Le plus remarquable, à notre sens, est cette remarque de présentation qu’en fait l’article, où il est recommandé de noter attentivement l’expression “toute première”. On cite mot à mot :

« Le ministère américain de la Défense (DoD) a récemment publié sa toute première stratégie industrielle de défense nationale (NDIS), concernant l’engagement du Pentagone, l’élaboration de politiques et les investissements dans la base industrielle au cours des cinq prochaines années. »

Cela signifie, et on peut aisément le croire, qu’il s’agit de la première fois qu’est proposée une stratégie pour établir une base industrielle pour la production d’armement, – c’est-à-dire une “politique-industrielle”. Cela signifie en plus, pour aller dans le détail historique de l’appréciation :

1) Qu’il n’y en a jamais eu auparavant depuis qu’existe l’industrie moderne de l’armement, et c’est plus que probable car les USA se sont embarqués dans la production maximale de guerre en 1940-1941 sans aucune stratégie précise, ce qui contrevenait (et contrevient toujours) aux principes du capitalisme américaniste et à la libre-entreprise. C’est l’industrie US elle-même qui s’est organisée pour répondre aux besoins soudain massifs de l’administration Roosevelt en 1940-1941.

Note de PhG-Bis : « il faut voir le cas de Ford, refusant de développer la fabrication d’armement avant le Pearl Harbor du 7 décembre 1941 parce qu’Henry Ford était isolationniste et anti-guerre, en plus d’avoir des sympathies pour Hitler ; puis démarrant avec la guerre au quart de tour en créant de toutes pièces [avec les finances de Washington, devenu du capitalisme-socialiste] l’immense usine de Willow Run, qui fabriqua sous licence jusqu’en 1945 plus de 8 000 quadrimoteurs Consolidated B-24 ‘Liberator’, atteignant le rythme de 650 bombardiers produits par mois à l’automne 1944. C’est Henry Ford qui décida tout ça, le gouvernement se contentant de suivre et de financer lorsque l’industriel décidait d’y aller avec une formidable expérience d’organisation industrielle.

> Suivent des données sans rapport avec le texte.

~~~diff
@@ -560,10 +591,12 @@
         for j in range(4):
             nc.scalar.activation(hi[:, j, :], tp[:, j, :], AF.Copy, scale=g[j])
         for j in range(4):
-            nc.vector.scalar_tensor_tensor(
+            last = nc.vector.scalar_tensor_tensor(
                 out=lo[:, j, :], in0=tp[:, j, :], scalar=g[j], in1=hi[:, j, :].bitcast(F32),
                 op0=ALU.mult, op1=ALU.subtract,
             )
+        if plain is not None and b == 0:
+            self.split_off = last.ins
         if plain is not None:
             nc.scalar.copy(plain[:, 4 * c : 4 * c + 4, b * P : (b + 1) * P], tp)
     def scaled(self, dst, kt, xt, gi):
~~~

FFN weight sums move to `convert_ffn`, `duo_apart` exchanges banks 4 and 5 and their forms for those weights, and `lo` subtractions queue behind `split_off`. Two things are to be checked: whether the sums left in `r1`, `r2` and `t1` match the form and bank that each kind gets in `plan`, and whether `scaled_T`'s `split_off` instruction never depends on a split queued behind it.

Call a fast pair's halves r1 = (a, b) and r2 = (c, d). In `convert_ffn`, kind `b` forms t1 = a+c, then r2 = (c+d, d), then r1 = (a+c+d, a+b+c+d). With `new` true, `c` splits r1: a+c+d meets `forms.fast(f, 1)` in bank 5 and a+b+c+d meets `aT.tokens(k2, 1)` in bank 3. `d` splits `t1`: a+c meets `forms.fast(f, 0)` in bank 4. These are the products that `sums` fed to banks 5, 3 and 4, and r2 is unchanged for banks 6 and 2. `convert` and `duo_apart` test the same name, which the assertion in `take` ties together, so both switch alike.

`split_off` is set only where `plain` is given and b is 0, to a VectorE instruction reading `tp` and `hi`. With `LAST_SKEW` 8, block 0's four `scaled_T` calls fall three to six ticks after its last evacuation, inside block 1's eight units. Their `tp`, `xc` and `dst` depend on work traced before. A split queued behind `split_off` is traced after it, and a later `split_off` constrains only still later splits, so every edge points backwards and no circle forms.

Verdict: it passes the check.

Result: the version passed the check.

La guerre terminée, Ford ne s’occupa plus de machines de guerre et redevint ce qu’il était. »

2) Cela signifie que, depuis 1945, la “base industrielle de l’armement” s’est maintenue toute seule et telle qu’elle, selon le flot continu des commandes du complexe militaro-industriel lui-même formé en 1941-45… Donc qu’elle n’existait pas en tant qu’entité industrielle organisée, donc que c’est bien la première fois que les États-Unis envisagent la création d’une base industrielle de l’armement

3) Que les deux seules interventions gouvernementale sérieuses ont eu lieu
• en 1947-1948, pour sauver l’aviation aéronautique US de l’effondrement total (voir, dans la série d’articles consacrés à ce que nous nommons « Le Trou Noir du XXème siècle » des années1946-1946, l’article « La hantise du retour de la Grande Dépression » :
• en 1993-1996, avec la fin de la Guerre Froide, pour inciter à une restructuration des plus grandes sociétés en quatre ou cinq énormes groupes (Lockheed-Martin, Boeing, Northrop-Grumman, Raytheon, etc.), sous la houlette du secrétaire à la défense William Perry.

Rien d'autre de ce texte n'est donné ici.